WASHINGTON, D.C. – June 25, 2012 – (RealEstateRama) — A newly released survey shows that more than half of all U.S. homes with a mortgage are underwater or owe more on their homes than the current value of their property. The study, which was conducted by Housing Predictor.com is the strongest indicator yet that efforts made by the Obama administration are doing little to aid U.S. homeowners in the worst housing downturn since the Great Depression.
Some 54% of those surveyed said their homes are underwater on their mortgages. Other surveys, including a poll conducted by Zillow researchers at the end of March have found an increasing number of homeowners underwater. The survey covered urban centers in the U.S. and showed that nearly one-out-of-three homeowners were underwater.

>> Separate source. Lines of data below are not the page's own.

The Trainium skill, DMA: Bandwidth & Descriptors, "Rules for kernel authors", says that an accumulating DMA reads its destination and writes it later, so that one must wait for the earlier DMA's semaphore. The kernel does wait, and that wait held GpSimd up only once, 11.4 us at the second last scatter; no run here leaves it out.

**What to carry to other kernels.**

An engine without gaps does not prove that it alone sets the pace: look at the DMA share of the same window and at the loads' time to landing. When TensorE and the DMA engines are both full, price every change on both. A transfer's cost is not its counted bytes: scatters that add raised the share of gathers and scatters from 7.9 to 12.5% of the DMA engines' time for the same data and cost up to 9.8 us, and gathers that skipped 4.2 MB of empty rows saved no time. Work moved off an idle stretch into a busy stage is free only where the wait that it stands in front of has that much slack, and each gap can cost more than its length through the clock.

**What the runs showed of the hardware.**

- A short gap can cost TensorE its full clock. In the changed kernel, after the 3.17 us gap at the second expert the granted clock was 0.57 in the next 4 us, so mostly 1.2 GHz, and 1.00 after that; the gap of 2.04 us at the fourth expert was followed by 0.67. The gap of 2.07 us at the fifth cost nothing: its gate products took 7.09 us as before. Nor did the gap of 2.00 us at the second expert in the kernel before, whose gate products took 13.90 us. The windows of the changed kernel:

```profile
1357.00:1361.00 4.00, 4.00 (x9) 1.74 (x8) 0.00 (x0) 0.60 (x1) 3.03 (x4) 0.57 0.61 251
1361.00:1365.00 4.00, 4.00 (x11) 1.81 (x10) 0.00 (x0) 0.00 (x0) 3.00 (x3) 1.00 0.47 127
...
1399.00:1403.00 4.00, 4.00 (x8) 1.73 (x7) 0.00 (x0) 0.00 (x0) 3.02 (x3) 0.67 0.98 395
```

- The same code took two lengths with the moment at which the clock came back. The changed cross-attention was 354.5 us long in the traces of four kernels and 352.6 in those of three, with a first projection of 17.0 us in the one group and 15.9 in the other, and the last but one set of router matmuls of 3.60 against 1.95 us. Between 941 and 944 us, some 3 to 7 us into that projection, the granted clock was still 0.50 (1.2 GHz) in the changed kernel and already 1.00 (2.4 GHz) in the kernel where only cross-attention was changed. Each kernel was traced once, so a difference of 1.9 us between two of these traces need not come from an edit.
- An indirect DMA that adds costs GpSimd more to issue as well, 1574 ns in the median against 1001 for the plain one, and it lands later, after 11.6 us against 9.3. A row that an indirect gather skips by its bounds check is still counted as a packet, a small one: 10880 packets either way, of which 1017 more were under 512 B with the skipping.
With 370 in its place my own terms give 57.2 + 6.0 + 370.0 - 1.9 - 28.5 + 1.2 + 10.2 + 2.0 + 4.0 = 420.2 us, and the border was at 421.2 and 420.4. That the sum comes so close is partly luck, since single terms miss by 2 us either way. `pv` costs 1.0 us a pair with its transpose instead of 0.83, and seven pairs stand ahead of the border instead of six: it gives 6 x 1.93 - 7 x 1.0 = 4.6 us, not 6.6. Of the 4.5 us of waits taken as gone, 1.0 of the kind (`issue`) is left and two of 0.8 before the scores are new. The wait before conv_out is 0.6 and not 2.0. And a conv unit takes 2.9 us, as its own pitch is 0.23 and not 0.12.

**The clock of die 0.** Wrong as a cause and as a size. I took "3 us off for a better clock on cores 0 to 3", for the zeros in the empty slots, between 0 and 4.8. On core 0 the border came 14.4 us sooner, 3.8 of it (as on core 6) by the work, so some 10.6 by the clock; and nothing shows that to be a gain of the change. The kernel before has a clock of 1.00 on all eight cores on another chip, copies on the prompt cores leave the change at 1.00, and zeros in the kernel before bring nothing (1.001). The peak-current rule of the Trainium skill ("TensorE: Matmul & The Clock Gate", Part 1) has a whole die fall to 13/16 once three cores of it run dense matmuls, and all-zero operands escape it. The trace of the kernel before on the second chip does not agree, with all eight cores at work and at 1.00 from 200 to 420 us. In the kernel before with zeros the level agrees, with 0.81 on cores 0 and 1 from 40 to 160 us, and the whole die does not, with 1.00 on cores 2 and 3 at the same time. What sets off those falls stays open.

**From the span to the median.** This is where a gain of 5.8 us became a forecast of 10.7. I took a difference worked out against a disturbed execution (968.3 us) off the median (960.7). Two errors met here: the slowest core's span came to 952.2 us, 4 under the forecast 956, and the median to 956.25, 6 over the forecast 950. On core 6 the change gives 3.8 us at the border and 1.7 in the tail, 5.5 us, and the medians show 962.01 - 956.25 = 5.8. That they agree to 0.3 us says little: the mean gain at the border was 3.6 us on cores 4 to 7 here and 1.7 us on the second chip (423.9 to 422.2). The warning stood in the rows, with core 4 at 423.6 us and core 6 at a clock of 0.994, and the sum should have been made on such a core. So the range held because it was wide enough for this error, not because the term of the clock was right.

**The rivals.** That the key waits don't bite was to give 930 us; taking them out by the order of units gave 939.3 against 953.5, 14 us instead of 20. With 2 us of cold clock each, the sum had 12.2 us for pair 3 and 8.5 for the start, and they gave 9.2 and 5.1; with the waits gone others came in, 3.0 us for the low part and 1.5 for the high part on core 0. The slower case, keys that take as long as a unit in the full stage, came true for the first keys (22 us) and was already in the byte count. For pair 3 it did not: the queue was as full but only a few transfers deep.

The higher Housing Predictor survey means than more than 27 million homeowners are underwater. The housing market has almost $4 trillion in negative equity, according to Federal Reserve Bank economist William Emmons of St. Louis. Emmons says it would take $3.7 trillion to get homeowners on a level playing field with mortgage debt.
The resounding survey figures are being released despite improvements in many areas of the country, with housing markets in 70 U.S. cities either improving or forecast to improve by the end of the year. Cities in the Mid-West, including Kansas and Nebraska and many areas in especially hard hit markets are already witnessing home value increases, including Miami and Tampa, Florida.
Housing Predictor regularly surveys consumers on issues closely related to the real estate industry, monitors and issues forecasts on more than 230 U.S. cities housing markets and offers the latest mortgage rates and real estate news.